Advisor finanziari del gruppo, guidato da Sawiris: Lazard, Morgan Stanley, Efg-Hermes Holding Sae, Credit Suisse, Goldmann Sachs.

VimpelCom, invece, per l’assistenza legale, si è avvalsa degli studi: Weil Gotshal & Manges che ha seguito Citigroup, Akin Gump Strauss Houer & Feld, Skadden Arps Slate Meagher & Flom, e di Gianni Origoni Grippo & Partners con il team guidato da Eugenio Grippo (nella foto) e Alessandro Giuliani, per gli aspetti Corporate e Piero Fattori per gli aspetti Antitrust, coadiuvati dagli associate Fabio Parisi per il Corporate e Fabio Chiarenza del dipartimento Tax. Per la compagnia russa hanno agito in qualità di advisor finanziari: Deutsche Bank, JP Morgan, Citigroup, Ubs Investment Bank.

Dunque, dopo un’attesa durata sei anni, Naguib Sawiris lascia il Bel Paese e il suo impero nelle mani dei russi, restando, tuttavia, all’interno del gruppo come socio di minoranza al 20%.

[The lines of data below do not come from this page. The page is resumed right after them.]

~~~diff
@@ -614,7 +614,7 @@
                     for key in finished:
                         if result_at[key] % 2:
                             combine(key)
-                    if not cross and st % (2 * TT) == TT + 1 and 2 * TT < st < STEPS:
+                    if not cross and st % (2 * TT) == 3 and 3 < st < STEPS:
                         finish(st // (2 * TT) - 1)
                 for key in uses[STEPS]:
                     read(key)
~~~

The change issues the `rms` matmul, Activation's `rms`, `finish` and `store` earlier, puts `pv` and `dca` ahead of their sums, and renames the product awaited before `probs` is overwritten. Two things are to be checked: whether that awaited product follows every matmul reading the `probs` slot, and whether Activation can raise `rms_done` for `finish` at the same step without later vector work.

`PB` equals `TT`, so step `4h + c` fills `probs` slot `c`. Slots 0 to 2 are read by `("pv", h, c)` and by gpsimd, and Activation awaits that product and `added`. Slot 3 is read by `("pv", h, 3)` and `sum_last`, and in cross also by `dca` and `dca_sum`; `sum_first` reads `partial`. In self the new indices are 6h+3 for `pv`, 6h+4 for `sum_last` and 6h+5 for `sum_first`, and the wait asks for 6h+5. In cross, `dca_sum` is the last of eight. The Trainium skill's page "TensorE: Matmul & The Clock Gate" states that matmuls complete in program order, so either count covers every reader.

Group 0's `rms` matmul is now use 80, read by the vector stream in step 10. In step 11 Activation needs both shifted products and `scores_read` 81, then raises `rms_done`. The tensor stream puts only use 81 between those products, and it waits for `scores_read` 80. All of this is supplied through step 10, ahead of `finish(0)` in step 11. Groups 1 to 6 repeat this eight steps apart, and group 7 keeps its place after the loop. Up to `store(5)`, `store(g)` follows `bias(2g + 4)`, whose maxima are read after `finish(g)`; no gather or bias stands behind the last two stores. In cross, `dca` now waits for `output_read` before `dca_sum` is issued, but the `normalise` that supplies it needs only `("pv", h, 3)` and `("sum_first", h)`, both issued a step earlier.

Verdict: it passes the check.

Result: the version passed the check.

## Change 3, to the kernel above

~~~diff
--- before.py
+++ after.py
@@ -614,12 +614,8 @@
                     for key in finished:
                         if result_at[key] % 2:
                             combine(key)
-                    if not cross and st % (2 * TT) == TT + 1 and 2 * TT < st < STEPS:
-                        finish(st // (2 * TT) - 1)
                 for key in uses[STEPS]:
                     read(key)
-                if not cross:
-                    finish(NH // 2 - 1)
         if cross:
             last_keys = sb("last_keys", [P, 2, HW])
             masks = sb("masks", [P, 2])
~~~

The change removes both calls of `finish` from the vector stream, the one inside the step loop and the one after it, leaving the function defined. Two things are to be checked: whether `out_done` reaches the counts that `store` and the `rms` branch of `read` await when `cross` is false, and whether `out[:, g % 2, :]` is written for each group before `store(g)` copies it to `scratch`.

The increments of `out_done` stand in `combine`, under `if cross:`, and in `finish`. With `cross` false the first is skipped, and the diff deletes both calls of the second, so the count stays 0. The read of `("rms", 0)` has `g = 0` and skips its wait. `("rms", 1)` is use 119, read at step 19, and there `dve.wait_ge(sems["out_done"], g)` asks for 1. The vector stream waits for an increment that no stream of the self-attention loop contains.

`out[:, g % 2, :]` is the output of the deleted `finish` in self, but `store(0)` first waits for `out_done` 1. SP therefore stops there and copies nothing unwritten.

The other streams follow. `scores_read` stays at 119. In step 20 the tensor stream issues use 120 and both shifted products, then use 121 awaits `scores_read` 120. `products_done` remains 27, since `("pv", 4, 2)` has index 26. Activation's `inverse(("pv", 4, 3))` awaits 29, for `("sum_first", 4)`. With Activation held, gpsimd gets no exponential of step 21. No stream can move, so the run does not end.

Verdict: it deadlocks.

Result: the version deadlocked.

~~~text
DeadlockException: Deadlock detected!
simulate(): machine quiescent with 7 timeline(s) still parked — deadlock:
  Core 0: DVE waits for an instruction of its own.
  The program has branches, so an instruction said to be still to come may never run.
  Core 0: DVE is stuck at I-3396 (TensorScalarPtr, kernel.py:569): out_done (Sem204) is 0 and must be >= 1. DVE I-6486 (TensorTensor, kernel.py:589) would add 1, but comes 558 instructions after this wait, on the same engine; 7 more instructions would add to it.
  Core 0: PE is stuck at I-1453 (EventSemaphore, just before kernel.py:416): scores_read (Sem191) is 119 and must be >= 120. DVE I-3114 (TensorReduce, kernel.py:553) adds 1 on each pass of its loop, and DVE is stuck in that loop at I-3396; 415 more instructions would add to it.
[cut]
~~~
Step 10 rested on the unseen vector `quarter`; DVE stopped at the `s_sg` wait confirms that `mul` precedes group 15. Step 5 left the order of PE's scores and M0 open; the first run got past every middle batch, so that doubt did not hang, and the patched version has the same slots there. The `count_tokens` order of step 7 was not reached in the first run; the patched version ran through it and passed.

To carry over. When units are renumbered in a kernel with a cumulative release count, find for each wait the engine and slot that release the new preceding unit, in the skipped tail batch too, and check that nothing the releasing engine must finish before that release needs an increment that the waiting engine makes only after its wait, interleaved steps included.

Adesso, il passo, verso la chiusura della fusione, è breve. L’accordo si è raggiunto grazie allo sconto di Sawiris, da 1,8 a 1,5 miliardi di dollari e all’esclusione dal bord del futuro gruppo; ma l’ultima parola, che darà vita alla nuova compagnia è attesa per il 17 marzo, anche se la lotta, in assemblea, tra Altimo e Telenor sarà dura, a causa della loro minaccia di opposizione.
Dalla fusione nascerà il quinto operatore mondiale di telecomunicazioni che partirà con un debito di 25,7 miliardi.